Ngā Hapū o Ngāti Ranginui Settlement Trust is a governance entity recognised by the New Zealand Government since the Treaty of Waitangi settlement between the iwi and the Crown on 21 June 2012. It is a common law trust, governed by eight trustees elected by member hapū plus an independent chair. As of 2016, the trust chairperson is Te Pio Kawe and the trust is based in Tauranga.

Ngāti Ranginui Fisheries Trust is the mandated iwi organisation of Ngāti Ranginui under the Māori Fisheries Act, an iwi aquaculture organisation under the Māori Commercial Aquaculture Claims Settlement Act and a Tūhono organisation. It is a charitable trust governed by seven trustees elected from the iwi whānui.
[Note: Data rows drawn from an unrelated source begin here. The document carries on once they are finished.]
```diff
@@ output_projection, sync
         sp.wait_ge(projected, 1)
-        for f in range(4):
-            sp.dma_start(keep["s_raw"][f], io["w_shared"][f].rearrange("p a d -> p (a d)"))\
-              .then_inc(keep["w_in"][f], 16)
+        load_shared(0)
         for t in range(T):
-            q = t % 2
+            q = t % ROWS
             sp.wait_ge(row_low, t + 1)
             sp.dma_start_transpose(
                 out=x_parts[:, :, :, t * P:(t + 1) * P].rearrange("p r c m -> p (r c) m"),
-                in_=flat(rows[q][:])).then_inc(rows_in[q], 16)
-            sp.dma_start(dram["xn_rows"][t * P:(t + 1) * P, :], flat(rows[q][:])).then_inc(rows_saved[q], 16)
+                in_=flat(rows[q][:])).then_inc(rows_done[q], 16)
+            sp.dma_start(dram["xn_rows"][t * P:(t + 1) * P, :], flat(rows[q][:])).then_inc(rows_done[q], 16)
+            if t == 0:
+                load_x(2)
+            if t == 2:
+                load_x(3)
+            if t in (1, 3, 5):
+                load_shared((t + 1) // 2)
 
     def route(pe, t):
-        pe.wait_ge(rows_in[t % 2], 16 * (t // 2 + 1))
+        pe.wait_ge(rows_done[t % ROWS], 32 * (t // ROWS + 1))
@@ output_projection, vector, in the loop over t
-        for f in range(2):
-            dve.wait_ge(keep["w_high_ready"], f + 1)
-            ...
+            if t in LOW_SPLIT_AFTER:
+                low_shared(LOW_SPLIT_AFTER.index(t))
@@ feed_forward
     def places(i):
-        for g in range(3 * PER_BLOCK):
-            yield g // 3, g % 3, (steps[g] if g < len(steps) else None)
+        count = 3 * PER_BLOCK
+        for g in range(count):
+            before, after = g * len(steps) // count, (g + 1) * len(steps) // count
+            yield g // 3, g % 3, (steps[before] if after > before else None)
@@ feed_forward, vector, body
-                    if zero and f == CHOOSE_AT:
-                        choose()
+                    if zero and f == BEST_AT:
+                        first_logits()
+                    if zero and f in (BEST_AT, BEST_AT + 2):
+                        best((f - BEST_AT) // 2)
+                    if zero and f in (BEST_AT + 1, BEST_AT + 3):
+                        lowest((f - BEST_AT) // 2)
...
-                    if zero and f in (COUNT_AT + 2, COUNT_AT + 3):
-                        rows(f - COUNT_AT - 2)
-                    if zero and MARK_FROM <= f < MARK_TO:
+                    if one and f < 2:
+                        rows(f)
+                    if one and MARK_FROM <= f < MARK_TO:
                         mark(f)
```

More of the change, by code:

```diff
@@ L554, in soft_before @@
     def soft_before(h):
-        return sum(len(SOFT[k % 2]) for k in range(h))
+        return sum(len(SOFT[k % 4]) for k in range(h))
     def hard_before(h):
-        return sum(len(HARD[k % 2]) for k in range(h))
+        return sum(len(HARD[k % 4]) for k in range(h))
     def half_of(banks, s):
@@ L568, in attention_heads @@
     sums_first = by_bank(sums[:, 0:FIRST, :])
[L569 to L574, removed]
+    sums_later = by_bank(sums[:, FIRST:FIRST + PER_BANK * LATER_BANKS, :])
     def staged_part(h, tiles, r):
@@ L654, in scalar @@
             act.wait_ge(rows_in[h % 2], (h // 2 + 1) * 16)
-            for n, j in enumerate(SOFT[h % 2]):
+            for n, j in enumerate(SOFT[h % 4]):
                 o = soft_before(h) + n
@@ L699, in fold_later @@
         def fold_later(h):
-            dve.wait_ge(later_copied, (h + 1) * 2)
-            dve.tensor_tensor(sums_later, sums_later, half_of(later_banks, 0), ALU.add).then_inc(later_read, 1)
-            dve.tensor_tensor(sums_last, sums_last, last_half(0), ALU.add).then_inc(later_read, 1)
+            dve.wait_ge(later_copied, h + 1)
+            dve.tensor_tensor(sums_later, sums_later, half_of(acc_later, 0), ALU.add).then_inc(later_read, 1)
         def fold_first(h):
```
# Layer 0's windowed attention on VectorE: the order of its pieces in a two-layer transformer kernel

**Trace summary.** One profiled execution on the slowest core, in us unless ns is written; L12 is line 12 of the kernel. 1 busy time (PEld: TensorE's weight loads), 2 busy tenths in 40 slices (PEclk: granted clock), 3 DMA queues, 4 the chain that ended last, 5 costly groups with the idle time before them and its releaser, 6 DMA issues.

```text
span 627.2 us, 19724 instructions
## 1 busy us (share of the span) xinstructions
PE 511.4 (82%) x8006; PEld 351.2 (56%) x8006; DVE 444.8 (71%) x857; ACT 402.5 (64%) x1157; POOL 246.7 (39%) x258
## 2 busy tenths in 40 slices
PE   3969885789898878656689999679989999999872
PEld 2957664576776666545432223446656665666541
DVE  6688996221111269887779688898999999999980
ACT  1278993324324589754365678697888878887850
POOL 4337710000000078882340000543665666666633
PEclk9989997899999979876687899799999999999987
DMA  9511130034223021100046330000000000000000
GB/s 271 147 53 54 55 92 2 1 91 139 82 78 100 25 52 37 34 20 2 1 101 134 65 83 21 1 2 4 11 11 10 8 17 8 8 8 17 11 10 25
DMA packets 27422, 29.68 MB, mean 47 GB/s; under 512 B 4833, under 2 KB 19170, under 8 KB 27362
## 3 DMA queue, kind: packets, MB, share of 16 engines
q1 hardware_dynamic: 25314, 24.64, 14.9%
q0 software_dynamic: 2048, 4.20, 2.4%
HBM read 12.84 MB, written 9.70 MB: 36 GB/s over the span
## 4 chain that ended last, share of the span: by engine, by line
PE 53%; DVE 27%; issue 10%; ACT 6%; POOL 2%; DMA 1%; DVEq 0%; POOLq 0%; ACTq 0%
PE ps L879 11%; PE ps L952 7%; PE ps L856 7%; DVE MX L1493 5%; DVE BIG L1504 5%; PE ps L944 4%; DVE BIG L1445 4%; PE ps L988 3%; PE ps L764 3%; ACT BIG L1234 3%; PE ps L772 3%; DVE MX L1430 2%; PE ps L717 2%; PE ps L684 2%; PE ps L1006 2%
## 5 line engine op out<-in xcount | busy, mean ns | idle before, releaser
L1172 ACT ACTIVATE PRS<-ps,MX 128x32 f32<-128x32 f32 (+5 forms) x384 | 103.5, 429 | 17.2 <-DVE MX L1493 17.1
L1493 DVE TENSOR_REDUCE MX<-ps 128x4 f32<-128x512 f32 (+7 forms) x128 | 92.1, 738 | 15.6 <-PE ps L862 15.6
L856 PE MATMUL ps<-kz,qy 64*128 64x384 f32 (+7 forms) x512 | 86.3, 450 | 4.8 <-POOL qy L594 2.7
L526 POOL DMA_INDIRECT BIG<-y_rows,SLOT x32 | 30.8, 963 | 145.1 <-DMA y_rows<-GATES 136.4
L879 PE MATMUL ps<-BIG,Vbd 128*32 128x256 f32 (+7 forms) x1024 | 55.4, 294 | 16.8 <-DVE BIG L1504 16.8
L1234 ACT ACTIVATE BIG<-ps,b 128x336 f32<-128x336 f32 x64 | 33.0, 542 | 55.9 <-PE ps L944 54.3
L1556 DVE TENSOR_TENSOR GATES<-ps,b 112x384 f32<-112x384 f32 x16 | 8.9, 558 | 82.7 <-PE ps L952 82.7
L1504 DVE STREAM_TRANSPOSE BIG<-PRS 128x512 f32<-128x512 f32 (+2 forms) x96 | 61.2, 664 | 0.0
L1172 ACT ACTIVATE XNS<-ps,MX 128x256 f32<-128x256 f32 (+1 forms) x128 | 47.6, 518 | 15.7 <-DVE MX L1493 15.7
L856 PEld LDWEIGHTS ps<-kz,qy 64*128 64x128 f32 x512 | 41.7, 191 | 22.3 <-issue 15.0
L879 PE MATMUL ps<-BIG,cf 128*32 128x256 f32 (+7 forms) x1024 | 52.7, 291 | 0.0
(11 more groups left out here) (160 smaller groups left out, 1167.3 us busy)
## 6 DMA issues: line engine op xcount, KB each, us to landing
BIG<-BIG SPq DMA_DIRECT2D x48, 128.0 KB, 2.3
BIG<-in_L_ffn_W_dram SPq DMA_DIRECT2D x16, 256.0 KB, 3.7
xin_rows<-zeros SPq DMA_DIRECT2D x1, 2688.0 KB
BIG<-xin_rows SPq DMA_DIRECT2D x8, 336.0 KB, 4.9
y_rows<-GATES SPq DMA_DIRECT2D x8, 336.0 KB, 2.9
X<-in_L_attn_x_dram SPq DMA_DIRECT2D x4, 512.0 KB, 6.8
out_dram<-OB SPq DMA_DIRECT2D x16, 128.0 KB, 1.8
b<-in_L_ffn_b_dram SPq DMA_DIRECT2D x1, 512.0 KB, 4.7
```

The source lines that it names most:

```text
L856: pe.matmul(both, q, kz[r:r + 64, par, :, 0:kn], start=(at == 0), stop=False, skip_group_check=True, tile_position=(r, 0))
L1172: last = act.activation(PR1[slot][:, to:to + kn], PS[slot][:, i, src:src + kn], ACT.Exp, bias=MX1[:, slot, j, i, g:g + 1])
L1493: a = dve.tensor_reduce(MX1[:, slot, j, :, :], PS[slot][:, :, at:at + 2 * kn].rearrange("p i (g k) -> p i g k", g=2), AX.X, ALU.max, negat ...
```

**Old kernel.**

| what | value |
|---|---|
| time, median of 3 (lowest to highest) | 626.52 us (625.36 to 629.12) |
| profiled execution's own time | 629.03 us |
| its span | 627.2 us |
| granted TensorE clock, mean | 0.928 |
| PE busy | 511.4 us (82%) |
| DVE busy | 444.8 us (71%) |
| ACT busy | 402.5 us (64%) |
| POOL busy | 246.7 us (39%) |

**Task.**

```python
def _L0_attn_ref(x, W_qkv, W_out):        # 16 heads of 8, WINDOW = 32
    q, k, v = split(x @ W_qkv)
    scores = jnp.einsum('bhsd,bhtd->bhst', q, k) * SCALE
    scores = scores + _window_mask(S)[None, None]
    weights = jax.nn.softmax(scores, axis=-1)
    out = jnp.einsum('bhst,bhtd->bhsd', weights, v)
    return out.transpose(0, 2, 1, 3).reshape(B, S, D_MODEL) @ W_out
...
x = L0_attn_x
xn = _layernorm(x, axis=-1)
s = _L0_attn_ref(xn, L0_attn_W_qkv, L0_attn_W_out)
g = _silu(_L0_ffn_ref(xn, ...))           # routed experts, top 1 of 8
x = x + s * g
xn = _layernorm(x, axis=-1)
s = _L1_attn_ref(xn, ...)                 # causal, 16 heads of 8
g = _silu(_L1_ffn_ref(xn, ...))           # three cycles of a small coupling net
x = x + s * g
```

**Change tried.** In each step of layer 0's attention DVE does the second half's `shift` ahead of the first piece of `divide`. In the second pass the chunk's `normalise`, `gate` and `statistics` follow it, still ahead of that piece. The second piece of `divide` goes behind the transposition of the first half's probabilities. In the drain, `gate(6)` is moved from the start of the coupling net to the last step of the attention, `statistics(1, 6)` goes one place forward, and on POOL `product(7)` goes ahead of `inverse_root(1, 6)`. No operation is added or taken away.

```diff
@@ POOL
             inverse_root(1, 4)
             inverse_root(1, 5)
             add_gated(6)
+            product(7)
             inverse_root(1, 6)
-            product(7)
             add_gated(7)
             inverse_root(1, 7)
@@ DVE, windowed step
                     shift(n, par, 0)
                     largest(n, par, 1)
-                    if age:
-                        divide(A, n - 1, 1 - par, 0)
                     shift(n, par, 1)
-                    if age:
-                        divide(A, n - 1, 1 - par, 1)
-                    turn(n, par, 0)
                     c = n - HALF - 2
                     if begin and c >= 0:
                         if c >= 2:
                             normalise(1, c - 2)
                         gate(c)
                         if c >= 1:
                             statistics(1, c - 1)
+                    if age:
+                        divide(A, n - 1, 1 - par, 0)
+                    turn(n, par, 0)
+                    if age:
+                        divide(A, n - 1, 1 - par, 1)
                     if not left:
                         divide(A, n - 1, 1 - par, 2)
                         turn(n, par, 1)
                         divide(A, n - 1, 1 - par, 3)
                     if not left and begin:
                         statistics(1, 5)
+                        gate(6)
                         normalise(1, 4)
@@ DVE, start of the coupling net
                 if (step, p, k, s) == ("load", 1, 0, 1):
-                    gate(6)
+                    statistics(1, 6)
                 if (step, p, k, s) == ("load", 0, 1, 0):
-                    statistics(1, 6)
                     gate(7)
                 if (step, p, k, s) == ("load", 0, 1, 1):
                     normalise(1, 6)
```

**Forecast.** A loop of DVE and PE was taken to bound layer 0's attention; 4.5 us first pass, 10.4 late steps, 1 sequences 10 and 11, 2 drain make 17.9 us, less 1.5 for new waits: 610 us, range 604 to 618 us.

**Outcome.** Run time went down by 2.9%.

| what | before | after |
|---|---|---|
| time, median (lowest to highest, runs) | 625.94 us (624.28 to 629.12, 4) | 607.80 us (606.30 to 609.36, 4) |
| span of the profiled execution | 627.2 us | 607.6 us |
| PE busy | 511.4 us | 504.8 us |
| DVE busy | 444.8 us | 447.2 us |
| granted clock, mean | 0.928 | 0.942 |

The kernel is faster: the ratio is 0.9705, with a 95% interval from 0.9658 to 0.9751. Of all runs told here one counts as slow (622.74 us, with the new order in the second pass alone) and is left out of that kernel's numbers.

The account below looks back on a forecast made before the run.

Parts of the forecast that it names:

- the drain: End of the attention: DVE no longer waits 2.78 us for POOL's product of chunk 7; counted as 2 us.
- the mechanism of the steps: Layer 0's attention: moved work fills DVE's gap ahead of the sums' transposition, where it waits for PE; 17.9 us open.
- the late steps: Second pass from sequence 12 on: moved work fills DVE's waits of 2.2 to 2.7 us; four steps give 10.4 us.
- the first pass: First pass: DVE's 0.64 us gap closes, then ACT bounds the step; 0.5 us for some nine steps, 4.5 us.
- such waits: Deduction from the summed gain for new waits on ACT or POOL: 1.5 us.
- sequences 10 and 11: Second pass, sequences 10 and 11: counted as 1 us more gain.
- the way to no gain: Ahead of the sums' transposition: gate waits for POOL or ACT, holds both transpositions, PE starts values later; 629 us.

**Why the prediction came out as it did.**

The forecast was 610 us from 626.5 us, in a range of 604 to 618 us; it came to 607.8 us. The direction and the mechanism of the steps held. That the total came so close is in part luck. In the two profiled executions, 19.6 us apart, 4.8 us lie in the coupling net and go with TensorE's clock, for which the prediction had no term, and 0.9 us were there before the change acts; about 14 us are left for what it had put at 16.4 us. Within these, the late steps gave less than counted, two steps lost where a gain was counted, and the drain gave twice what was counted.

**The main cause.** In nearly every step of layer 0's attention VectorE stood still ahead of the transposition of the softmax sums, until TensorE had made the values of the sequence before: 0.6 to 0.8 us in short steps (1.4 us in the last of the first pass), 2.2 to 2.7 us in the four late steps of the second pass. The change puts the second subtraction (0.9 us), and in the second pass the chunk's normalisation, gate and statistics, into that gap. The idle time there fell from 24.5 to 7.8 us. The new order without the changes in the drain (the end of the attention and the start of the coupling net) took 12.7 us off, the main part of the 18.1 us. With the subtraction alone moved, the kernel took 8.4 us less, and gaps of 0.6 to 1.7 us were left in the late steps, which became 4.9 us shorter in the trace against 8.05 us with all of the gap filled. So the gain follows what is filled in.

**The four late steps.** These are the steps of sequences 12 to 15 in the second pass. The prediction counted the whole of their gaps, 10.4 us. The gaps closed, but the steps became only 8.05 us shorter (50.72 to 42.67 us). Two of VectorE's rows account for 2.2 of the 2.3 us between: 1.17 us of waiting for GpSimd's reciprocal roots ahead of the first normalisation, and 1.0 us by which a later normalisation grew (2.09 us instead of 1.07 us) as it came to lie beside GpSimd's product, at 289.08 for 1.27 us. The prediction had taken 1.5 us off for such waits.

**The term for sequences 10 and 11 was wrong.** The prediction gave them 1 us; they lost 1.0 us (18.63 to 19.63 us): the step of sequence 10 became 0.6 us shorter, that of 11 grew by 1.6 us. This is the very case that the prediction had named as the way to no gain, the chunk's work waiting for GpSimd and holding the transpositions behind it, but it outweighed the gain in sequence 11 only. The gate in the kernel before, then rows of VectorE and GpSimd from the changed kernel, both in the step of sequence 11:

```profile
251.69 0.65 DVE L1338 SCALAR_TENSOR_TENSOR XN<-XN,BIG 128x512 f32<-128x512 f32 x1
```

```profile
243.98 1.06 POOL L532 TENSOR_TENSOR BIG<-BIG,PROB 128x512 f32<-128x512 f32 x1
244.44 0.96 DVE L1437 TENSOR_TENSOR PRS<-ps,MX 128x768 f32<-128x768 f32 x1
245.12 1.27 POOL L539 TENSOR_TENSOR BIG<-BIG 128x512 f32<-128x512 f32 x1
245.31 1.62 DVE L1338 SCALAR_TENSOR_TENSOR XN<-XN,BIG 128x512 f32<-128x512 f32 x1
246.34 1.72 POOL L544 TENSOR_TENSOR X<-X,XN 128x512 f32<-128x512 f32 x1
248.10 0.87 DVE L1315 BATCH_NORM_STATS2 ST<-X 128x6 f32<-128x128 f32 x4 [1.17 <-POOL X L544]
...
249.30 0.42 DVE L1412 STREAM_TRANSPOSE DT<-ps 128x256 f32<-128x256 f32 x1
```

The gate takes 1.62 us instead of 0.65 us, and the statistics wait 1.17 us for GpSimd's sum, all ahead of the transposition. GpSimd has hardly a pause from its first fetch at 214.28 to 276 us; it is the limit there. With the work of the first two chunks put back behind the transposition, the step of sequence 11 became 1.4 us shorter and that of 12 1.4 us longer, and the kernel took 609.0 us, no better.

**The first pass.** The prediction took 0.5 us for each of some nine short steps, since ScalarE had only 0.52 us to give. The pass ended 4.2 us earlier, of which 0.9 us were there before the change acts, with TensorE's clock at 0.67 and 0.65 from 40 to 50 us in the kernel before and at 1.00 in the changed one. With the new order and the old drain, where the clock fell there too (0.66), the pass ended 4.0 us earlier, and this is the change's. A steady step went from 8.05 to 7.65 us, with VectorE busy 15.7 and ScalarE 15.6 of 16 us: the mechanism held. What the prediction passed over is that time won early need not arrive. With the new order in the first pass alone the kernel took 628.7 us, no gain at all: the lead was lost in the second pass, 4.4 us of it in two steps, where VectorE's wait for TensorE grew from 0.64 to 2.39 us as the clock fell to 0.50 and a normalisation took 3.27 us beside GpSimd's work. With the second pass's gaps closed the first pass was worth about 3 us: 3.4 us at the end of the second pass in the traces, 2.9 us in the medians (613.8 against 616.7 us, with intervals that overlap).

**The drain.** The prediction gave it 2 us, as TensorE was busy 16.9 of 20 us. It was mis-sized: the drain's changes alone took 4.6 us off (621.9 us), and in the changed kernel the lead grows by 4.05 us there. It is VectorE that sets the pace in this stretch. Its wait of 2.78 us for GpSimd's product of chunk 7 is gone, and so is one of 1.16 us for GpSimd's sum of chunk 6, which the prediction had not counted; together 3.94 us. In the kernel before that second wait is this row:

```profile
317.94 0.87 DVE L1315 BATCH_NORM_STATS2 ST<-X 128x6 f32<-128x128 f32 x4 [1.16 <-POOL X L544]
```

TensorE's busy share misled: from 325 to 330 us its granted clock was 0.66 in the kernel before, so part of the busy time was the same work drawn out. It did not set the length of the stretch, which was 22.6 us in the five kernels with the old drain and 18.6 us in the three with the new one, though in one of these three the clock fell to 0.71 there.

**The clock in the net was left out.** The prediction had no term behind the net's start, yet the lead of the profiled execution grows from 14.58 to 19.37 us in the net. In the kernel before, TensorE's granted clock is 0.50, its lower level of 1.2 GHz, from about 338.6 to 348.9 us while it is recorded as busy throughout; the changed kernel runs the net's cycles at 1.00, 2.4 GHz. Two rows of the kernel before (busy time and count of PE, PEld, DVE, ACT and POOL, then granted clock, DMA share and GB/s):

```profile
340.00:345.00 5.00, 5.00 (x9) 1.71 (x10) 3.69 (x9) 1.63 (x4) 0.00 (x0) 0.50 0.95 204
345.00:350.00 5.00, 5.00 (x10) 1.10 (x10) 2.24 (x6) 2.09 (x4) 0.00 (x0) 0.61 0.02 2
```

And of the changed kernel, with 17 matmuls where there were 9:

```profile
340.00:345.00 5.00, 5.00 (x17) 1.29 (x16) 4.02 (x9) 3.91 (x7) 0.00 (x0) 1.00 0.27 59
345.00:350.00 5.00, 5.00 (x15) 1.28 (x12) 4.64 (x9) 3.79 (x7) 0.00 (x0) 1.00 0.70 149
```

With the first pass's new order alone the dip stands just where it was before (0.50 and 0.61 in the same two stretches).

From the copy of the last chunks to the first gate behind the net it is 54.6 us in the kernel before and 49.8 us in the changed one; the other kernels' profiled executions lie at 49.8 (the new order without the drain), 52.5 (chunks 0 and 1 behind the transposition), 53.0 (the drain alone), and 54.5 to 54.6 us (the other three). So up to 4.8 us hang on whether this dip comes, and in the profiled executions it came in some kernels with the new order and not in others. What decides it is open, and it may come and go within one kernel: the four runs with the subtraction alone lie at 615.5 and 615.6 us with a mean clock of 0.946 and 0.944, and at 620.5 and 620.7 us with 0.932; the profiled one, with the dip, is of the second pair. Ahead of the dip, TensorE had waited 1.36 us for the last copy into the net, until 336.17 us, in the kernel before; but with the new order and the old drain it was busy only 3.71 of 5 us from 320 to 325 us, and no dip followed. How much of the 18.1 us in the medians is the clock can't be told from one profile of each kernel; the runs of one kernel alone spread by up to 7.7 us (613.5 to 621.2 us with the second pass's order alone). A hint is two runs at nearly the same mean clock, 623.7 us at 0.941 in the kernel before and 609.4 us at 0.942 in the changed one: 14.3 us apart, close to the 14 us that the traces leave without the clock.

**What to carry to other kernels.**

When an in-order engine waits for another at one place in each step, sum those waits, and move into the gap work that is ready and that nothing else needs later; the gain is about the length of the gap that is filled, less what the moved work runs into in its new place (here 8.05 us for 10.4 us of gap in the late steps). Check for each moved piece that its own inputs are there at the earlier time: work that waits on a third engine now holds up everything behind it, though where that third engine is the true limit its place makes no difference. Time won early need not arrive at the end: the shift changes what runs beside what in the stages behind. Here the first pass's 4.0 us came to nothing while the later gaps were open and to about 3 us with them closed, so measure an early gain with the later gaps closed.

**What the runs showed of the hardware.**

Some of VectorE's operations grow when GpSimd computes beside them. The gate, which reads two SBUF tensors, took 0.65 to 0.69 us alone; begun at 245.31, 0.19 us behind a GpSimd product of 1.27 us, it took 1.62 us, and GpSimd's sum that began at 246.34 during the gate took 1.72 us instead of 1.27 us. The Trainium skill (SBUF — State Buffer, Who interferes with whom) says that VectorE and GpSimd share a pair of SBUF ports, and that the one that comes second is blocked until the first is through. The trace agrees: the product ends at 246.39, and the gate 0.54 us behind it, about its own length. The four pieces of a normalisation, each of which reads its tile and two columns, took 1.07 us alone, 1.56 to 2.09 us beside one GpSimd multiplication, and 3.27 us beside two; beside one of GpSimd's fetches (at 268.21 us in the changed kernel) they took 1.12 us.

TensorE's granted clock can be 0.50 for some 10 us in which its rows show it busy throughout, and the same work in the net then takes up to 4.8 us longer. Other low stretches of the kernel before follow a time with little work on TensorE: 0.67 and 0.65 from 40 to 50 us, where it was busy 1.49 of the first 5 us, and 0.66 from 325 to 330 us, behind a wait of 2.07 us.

As of 2016, the trust chairperson is Christopher Stokes and the trust is based in Tauranga.

The iwi has interests in the territory of Bay of Plenty Regional Council, Western Bay of Plenty District Council and Tauranga City Council.

==Media==

Moana Radio is the radio station of Ngāti Ranginui and the other Tauranga Moana iwi. It is available on and in Tauranga and across the Bay of Plenty. Moana previously operated youth-oriented urban contemporary Tahi FM between 2003 and late 2011.